** Opening Supplied material block **

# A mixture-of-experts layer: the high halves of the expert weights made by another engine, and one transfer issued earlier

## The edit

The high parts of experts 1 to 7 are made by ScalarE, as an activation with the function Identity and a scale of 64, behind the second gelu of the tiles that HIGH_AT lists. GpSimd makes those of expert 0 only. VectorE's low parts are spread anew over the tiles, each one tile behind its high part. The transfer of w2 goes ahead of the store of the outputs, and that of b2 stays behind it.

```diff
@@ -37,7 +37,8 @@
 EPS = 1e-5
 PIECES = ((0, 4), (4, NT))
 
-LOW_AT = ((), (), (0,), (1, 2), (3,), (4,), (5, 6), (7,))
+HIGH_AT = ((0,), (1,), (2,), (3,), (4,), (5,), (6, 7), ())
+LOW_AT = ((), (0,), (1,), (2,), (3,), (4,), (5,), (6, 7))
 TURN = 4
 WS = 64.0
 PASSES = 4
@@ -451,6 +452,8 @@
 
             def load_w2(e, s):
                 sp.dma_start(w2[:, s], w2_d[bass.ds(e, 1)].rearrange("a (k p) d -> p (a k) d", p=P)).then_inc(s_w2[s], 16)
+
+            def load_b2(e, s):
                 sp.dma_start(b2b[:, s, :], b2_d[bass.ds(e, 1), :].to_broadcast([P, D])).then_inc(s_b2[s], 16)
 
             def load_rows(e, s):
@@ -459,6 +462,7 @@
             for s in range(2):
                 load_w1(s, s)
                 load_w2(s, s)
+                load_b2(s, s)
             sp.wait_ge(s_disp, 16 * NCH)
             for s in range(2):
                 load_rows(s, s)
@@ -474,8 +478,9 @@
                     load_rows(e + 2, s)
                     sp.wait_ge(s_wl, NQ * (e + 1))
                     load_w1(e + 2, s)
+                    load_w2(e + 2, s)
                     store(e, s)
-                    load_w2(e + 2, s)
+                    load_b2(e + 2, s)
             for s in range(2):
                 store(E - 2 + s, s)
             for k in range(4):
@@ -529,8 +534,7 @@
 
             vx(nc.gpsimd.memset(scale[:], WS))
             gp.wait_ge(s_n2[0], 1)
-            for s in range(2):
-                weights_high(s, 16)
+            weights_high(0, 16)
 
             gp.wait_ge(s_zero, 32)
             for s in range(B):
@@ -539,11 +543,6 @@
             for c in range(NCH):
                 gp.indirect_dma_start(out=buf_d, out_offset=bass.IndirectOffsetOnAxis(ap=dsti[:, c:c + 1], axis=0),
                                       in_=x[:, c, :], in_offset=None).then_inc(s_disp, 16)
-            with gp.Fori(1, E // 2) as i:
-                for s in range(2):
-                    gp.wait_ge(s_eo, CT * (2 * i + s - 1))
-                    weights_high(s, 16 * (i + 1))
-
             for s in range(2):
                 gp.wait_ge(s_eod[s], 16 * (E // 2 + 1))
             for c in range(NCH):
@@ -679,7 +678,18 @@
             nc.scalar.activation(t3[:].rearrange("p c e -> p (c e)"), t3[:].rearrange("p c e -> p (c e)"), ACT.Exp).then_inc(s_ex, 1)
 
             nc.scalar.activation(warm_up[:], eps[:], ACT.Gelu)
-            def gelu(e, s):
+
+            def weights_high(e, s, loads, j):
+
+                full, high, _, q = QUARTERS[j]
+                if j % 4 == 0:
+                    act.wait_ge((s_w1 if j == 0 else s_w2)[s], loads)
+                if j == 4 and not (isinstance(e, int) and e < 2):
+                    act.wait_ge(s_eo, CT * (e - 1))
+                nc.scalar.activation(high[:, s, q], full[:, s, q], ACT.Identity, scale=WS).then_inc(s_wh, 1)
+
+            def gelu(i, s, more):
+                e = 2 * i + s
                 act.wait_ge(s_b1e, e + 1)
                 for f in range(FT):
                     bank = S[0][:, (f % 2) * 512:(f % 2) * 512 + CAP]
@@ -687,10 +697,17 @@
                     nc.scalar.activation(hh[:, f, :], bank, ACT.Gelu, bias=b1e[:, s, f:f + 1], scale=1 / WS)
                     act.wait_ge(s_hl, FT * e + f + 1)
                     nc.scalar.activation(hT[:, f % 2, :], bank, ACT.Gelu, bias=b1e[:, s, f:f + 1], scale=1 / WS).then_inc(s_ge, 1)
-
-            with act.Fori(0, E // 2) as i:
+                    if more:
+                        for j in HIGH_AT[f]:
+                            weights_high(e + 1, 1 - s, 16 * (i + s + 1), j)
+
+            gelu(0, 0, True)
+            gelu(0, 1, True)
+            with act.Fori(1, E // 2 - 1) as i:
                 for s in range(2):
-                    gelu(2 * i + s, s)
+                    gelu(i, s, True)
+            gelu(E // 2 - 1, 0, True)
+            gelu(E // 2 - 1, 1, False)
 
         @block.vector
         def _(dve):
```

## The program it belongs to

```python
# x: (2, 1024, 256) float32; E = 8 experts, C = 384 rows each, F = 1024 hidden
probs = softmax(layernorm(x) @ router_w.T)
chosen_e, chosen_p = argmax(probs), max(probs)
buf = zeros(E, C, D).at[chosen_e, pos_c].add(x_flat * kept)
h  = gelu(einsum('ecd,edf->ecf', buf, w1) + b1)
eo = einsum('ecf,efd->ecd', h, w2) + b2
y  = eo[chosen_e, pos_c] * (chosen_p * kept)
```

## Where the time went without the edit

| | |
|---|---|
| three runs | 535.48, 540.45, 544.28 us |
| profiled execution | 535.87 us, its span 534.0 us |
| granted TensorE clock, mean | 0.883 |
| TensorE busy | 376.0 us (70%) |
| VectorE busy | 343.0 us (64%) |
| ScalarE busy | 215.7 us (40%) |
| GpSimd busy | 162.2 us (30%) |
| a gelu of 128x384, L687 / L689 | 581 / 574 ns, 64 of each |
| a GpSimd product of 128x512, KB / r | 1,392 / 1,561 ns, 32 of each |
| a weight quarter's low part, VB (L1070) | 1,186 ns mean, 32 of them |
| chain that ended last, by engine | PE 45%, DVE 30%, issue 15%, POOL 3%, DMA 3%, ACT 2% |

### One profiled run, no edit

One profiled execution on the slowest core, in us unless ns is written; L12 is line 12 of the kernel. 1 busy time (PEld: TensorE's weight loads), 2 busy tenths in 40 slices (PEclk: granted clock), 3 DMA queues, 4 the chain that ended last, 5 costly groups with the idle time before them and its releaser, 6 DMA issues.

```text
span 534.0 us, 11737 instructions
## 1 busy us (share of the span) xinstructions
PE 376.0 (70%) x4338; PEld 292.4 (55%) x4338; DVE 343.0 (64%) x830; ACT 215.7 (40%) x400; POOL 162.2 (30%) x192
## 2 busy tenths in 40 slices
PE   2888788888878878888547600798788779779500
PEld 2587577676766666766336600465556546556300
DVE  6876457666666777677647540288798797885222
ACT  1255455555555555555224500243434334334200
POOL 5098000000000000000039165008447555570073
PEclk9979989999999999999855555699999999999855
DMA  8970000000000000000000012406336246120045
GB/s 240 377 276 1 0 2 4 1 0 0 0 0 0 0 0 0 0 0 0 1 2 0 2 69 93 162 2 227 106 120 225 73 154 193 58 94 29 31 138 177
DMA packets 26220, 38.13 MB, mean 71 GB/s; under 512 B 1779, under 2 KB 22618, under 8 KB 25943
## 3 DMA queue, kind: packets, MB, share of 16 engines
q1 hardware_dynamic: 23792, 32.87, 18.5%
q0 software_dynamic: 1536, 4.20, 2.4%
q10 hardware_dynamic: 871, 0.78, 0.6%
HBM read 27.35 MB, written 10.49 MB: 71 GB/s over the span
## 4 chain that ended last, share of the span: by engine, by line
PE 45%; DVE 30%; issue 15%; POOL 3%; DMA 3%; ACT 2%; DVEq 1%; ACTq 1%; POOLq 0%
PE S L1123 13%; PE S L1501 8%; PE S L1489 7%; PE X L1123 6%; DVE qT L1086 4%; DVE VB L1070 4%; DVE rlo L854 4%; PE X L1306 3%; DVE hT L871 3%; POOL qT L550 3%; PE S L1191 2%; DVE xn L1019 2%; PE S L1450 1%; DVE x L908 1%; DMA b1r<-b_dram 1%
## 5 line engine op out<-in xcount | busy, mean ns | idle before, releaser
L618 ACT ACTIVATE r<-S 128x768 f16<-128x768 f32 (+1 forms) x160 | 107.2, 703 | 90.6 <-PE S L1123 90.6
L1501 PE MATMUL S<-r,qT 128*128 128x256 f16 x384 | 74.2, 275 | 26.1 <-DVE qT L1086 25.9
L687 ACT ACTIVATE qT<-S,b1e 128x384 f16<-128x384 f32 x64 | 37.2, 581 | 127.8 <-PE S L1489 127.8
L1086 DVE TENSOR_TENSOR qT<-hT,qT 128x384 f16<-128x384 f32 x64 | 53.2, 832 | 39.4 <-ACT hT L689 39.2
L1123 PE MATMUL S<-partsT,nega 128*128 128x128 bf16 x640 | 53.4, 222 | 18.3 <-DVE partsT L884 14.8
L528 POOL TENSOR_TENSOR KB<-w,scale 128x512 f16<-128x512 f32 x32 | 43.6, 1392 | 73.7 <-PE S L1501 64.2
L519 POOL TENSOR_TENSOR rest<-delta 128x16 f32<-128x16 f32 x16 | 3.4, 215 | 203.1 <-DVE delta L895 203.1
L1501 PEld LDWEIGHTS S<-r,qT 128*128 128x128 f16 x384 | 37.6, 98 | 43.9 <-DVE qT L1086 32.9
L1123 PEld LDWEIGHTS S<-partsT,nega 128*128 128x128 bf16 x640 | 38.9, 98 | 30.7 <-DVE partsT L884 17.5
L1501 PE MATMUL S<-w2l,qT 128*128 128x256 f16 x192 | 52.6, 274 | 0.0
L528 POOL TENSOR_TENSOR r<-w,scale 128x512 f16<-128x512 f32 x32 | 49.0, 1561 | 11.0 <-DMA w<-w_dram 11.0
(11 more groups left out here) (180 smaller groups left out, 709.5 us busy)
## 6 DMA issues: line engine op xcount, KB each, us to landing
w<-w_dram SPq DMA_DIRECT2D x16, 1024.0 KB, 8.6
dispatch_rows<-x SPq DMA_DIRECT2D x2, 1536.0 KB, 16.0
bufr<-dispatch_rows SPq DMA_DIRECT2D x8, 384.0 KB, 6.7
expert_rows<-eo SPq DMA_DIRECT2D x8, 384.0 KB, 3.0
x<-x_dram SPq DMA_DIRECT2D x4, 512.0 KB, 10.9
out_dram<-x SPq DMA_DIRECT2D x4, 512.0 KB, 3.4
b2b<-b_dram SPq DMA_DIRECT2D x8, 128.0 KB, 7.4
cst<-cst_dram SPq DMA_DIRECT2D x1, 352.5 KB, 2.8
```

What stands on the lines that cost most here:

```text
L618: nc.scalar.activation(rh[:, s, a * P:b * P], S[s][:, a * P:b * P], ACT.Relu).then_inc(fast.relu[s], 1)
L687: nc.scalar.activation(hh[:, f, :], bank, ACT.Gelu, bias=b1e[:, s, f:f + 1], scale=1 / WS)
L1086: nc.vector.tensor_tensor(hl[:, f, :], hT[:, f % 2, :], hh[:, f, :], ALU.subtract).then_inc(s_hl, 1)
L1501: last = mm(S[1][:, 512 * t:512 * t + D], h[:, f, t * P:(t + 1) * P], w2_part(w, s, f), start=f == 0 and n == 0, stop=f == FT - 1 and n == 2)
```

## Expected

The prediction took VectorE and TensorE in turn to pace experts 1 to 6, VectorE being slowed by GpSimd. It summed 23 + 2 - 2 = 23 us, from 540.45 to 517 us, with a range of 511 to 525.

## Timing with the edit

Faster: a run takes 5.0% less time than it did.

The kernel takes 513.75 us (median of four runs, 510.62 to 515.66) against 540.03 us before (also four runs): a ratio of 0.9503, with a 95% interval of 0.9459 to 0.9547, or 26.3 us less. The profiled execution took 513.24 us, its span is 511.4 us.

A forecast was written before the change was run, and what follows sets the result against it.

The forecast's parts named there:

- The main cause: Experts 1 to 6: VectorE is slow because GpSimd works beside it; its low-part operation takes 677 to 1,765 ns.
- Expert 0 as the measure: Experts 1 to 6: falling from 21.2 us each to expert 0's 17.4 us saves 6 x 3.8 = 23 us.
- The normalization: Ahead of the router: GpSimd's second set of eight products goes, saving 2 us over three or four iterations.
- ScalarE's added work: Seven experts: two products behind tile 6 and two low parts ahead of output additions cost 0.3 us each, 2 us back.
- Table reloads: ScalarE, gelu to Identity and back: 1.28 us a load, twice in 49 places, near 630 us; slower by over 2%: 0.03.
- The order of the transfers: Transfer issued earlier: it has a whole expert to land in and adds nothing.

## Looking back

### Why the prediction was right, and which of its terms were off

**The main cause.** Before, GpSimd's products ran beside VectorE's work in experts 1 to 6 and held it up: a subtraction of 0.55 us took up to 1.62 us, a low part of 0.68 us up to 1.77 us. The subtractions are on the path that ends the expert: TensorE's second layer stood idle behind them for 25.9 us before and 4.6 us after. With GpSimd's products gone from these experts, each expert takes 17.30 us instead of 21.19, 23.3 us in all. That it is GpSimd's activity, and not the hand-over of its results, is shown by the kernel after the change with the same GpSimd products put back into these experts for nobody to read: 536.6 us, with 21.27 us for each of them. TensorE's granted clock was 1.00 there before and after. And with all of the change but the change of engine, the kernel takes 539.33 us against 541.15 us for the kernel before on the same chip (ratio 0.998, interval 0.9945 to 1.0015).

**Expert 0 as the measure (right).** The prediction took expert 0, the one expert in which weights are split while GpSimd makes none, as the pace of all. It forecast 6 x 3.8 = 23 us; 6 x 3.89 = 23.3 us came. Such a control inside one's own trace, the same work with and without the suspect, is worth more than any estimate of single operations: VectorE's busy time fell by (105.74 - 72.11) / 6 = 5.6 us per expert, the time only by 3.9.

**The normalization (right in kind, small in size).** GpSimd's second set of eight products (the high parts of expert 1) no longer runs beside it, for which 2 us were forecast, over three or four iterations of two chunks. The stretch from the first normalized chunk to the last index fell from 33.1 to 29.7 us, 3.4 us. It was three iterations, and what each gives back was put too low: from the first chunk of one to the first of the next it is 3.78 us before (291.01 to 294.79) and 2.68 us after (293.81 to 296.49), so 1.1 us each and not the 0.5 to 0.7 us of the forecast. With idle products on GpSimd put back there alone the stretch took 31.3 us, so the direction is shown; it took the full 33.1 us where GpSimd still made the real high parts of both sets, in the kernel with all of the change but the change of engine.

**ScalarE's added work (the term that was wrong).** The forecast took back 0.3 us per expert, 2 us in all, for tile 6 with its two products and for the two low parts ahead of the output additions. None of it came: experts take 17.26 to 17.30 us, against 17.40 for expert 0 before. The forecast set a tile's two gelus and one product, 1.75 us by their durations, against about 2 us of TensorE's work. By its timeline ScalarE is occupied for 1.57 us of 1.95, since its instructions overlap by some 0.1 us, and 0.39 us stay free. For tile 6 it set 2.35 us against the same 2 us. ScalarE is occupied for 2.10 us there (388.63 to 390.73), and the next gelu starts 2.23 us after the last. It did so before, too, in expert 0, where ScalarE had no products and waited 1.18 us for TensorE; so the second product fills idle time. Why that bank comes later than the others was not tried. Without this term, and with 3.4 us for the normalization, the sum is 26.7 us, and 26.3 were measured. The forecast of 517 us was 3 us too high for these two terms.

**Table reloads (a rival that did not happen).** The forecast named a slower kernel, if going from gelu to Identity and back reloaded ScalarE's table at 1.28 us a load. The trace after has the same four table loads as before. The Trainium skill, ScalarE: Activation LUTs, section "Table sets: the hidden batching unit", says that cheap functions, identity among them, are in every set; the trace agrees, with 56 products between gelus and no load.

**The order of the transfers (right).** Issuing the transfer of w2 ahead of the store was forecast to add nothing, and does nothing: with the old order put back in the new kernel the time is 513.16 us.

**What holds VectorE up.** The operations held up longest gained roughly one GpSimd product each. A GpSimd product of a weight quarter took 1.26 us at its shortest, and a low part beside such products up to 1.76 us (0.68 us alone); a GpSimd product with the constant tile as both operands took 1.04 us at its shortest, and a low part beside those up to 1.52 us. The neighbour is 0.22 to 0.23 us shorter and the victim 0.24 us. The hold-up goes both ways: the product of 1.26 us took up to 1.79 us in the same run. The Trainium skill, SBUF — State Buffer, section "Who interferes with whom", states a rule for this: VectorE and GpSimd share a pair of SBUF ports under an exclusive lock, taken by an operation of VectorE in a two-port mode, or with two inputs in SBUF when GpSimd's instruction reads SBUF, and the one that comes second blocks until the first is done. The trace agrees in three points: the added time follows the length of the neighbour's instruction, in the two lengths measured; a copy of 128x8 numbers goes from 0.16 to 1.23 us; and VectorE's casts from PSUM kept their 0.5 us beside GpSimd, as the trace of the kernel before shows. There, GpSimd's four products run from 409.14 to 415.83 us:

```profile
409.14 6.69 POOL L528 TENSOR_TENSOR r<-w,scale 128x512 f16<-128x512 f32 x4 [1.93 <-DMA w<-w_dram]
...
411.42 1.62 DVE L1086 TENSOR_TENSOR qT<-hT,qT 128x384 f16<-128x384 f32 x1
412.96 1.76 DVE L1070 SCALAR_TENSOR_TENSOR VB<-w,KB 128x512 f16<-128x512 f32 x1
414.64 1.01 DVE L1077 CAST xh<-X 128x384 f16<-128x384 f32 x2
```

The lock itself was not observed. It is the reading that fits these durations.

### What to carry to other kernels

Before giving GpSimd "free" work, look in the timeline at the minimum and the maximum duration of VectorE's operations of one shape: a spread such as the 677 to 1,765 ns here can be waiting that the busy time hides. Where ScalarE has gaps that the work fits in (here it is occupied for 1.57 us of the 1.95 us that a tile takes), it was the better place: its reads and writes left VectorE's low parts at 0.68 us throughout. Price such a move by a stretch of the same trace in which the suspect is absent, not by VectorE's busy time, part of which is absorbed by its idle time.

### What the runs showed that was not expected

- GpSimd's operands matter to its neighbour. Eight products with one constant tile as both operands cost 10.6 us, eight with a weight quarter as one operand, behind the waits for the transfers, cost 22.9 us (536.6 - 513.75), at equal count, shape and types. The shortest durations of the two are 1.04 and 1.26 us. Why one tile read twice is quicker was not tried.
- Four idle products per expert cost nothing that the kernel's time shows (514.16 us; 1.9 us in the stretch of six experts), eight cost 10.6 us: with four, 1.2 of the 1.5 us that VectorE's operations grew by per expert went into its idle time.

** Closing Supplied material block **

■ Work instruction ■
Please find each line in the records above that holds the word "True", and copy it.

■ Your response ■
+            gelu(0, 0, True)
+            gelu(0, 1, True)
+                    gelu(i, s, True)
+            gelu(E // 2 - 1, 0, True)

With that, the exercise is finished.